A quanto sembra ancora una volta abbiamo da imparare dagli americani e, questa volta, anche alla svelta. Due le vicende su cui una certa emulazione ci potrebbe essere utile. La prima è quella di rendere più forte l’Unione europea, più forte degli stessi Stati che la compongono. Solo così si potrà mantenere una certa competitività, da soli non vi è alcuna speranza. È per questo che i nazionalisti dei paesi europei sono ridicoli nella loro imitazione del trumpismo: “prima l’Italia”, o la Francia, o la Germania sono parole d’ordine che non tengono conto della misura che differenzia gli Stati Uniti dai singoli Stati europei. 

Solo la formazione di uno Stato europeo, con un buon federalismo, renderebbe possibile progetti pubblici, se non di alcuni trilioni come prospetta Trump, almeno di diversi centinaia di miliardi di euro come ha fatto Obama con l’American Recovery and Reinvestment Act (Arra). 

Ed è questa la seconda vicenda che si prospetta. Spendere tanti soldi in Europa per farla ancora più bella e appetibile.
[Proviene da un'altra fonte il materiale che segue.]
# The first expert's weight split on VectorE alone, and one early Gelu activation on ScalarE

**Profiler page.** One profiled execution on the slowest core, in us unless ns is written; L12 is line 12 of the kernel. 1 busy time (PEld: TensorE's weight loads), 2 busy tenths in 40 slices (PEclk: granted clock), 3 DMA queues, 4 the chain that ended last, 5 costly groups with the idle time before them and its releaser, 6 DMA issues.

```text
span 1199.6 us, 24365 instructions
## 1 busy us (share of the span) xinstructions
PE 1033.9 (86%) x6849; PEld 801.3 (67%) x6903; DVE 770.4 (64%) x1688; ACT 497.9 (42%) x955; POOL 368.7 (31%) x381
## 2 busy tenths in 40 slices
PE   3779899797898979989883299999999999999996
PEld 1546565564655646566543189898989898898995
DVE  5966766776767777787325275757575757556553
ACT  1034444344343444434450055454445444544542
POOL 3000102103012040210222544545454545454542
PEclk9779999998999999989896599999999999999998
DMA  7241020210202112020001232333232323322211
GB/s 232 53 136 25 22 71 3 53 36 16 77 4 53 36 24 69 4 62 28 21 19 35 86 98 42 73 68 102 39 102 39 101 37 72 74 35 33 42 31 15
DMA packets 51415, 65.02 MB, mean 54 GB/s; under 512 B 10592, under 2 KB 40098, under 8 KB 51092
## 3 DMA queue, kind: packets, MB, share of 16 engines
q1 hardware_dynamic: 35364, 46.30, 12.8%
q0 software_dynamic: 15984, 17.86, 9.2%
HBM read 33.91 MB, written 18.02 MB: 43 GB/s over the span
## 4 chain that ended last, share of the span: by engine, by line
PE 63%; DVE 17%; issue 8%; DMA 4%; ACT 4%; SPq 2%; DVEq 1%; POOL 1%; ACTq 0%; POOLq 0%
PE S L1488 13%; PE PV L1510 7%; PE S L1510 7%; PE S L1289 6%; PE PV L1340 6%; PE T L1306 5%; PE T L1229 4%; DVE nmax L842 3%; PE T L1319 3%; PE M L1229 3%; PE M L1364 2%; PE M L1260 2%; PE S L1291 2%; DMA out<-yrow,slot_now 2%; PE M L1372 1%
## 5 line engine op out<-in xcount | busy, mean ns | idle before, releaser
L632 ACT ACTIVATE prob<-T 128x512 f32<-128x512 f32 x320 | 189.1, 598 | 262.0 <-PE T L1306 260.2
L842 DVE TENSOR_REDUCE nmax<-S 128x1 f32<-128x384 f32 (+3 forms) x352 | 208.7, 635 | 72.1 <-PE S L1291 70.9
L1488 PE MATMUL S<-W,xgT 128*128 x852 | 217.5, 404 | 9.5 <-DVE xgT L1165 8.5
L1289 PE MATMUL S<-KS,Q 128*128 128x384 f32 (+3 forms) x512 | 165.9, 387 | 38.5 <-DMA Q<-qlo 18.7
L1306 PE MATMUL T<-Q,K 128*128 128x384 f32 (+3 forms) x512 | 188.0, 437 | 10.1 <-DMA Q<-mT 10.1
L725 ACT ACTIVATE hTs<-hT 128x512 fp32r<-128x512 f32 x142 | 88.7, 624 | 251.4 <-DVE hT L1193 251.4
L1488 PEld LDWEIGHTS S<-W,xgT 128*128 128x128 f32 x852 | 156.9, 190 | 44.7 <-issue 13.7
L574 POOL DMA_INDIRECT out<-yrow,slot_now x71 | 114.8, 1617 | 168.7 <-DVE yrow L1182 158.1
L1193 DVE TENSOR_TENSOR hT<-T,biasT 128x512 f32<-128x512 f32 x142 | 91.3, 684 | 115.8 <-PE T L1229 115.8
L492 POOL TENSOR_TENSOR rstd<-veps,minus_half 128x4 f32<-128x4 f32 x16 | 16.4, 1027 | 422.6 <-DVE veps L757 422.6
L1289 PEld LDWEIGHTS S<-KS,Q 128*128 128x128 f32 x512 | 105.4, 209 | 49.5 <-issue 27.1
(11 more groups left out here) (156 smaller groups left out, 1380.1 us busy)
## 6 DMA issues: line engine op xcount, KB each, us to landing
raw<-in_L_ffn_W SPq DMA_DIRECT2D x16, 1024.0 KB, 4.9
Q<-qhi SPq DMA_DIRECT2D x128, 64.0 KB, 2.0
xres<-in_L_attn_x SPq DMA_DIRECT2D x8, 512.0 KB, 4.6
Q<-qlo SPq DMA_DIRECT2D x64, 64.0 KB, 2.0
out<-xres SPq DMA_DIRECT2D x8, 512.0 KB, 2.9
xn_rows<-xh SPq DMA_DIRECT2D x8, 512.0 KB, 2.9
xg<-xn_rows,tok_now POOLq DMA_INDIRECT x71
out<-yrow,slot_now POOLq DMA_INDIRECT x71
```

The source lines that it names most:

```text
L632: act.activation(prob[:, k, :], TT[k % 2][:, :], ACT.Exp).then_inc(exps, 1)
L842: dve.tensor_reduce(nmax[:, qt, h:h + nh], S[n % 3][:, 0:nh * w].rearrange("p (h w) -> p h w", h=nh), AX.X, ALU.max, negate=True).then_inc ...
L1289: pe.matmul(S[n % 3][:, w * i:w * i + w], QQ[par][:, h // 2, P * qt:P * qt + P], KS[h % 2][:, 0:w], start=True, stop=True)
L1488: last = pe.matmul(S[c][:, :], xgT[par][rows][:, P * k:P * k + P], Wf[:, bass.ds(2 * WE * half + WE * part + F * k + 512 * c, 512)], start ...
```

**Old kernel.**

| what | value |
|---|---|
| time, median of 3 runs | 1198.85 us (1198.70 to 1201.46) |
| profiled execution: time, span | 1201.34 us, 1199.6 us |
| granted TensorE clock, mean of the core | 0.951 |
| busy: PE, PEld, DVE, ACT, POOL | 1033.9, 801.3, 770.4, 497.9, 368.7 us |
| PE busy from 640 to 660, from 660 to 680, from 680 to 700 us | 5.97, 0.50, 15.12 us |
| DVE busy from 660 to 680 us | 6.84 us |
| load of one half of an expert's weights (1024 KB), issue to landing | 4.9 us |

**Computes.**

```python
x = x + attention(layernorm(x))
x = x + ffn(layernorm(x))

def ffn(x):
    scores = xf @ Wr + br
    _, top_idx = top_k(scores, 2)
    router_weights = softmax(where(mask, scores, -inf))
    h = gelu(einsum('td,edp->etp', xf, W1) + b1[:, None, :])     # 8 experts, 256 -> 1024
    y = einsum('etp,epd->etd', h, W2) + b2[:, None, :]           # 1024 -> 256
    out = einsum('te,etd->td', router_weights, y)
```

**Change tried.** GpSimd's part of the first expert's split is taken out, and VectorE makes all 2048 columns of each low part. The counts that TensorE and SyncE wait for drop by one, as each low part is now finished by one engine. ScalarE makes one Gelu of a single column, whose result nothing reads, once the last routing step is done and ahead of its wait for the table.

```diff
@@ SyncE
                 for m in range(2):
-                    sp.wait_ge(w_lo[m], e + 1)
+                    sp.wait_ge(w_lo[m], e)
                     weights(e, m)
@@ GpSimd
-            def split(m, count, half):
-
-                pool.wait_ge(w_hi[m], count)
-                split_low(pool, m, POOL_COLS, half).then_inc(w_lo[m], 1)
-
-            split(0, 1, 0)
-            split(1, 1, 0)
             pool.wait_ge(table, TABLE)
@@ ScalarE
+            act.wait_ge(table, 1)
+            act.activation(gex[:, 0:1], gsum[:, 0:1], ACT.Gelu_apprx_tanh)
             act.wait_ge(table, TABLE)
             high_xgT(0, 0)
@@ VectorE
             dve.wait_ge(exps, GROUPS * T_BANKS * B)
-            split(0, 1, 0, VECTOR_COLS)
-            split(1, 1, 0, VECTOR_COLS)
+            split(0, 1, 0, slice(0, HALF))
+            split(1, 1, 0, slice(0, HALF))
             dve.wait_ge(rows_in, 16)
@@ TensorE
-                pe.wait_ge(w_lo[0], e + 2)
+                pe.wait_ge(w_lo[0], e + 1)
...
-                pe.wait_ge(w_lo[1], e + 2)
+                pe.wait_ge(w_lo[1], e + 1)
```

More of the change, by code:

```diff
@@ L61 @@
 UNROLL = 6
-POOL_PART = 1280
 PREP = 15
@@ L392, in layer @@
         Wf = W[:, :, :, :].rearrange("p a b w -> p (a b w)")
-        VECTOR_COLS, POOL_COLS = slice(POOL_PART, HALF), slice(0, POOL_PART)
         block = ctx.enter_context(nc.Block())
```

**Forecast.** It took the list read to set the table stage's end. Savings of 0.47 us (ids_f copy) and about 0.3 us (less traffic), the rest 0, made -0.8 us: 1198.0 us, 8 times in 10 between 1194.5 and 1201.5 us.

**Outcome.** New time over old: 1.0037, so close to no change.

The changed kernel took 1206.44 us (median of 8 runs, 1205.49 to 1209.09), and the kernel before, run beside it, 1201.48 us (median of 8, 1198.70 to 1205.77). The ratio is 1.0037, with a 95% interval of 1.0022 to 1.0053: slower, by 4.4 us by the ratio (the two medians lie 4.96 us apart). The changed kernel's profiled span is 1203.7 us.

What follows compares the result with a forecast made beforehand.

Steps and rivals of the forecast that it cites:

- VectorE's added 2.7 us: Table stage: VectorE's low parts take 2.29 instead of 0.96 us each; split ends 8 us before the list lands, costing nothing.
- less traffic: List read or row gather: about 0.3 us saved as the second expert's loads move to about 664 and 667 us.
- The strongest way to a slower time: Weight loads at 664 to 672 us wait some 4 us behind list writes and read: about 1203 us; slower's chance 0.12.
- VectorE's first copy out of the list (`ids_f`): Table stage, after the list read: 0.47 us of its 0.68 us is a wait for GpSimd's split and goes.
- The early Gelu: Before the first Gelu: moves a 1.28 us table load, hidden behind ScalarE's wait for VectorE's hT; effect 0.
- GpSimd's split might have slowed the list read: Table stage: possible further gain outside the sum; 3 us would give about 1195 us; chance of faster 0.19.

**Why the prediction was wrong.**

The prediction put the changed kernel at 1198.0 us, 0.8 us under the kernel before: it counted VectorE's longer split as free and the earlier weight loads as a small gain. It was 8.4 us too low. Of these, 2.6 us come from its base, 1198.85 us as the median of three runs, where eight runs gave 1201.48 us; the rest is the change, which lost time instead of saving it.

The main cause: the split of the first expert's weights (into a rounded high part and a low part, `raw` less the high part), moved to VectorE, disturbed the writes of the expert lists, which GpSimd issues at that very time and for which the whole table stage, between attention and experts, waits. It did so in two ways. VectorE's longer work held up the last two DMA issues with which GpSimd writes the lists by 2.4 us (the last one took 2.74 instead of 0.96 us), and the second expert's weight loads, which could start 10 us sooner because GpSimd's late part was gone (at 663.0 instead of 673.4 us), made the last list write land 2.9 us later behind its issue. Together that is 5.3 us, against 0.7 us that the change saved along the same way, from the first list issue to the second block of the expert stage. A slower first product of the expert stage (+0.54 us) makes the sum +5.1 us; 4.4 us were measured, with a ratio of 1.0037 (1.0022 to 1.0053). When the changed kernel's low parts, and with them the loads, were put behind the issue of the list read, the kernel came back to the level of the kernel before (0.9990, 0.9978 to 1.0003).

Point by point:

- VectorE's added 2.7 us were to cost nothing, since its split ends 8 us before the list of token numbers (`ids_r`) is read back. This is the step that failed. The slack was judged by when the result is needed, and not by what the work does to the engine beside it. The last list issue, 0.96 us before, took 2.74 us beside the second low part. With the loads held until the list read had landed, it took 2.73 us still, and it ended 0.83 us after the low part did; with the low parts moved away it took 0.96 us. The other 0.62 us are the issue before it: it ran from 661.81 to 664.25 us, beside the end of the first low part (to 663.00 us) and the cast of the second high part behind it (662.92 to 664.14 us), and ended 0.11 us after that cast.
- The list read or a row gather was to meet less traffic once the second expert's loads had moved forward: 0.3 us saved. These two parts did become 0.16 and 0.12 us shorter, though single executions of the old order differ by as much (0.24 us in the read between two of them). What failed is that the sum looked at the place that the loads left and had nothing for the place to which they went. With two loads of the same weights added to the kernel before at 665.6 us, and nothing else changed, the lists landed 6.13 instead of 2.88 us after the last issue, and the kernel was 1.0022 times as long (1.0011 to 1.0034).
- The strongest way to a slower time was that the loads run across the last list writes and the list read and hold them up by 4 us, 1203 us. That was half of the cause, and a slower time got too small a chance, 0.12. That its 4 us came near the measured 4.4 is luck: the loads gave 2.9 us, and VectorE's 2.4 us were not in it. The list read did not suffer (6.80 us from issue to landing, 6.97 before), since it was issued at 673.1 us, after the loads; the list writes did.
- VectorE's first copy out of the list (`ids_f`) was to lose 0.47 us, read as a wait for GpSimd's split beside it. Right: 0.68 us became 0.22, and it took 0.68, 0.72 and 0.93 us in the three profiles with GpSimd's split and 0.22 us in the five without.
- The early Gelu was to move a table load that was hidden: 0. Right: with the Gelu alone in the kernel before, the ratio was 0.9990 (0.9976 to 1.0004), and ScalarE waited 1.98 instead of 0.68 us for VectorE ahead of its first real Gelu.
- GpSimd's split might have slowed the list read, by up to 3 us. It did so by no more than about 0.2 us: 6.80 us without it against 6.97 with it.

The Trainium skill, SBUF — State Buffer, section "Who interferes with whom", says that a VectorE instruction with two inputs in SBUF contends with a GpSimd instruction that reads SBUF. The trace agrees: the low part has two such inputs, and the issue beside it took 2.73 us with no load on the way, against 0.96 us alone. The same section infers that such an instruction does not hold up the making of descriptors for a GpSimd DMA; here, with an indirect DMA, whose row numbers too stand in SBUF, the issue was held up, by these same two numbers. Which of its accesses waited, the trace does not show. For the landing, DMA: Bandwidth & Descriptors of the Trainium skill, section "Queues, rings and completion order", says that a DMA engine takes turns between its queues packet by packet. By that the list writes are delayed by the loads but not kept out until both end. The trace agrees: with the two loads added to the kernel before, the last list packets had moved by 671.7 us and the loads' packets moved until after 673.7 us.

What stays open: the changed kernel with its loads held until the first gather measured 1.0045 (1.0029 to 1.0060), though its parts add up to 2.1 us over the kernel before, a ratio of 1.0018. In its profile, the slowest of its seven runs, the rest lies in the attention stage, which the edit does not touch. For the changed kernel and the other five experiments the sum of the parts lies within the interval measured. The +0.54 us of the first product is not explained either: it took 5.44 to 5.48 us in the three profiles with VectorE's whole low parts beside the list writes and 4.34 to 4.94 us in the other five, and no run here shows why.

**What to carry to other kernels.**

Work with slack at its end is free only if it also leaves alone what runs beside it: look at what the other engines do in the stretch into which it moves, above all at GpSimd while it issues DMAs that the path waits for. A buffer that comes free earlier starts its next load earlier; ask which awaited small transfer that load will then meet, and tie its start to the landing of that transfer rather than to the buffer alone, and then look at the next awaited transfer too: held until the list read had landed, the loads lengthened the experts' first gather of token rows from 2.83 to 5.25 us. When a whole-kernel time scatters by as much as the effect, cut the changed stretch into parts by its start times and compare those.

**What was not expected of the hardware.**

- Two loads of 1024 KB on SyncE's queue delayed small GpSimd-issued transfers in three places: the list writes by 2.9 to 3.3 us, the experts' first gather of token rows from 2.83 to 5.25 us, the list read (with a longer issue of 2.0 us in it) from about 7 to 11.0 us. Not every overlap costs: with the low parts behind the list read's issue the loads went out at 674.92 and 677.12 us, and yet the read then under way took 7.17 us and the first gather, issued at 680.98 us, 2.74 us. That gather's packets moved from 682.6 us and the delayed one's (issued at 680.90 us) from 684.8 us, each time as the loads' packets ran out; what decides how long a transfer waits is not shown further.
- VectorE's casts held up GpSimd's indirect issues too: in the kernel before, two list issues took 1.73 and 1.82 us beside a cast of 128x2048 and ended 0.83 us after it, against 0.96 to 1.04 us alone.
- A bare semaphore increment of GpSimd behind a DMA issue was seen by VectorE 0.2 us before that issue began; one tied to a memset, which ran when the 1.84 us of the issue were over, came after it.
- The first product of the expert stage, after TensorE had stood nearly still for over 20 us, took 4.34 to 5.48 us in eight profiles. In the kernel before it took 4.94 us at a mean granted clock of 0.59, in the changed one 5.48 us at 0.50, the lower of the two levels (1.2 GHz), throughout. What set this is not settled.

Pensate ad una Italia senza dissesto idrogeologico, senza problemi dei rifiuti, con una rete dell’alta velocità completa, con porti e aeroporti adeguati, coni monumenti ripuliti, i musei in ordine, le scuole restaurate, ecc.; sarebbe quasi un bel sogno.

Speriamo che l’idea venga alla Merkel dopo l’incontro con Trump, perché se aspettiamo che venga ai nostri politici, allora non solo i nostri figli, ma anche i nostri nipoti dovranno emigrare.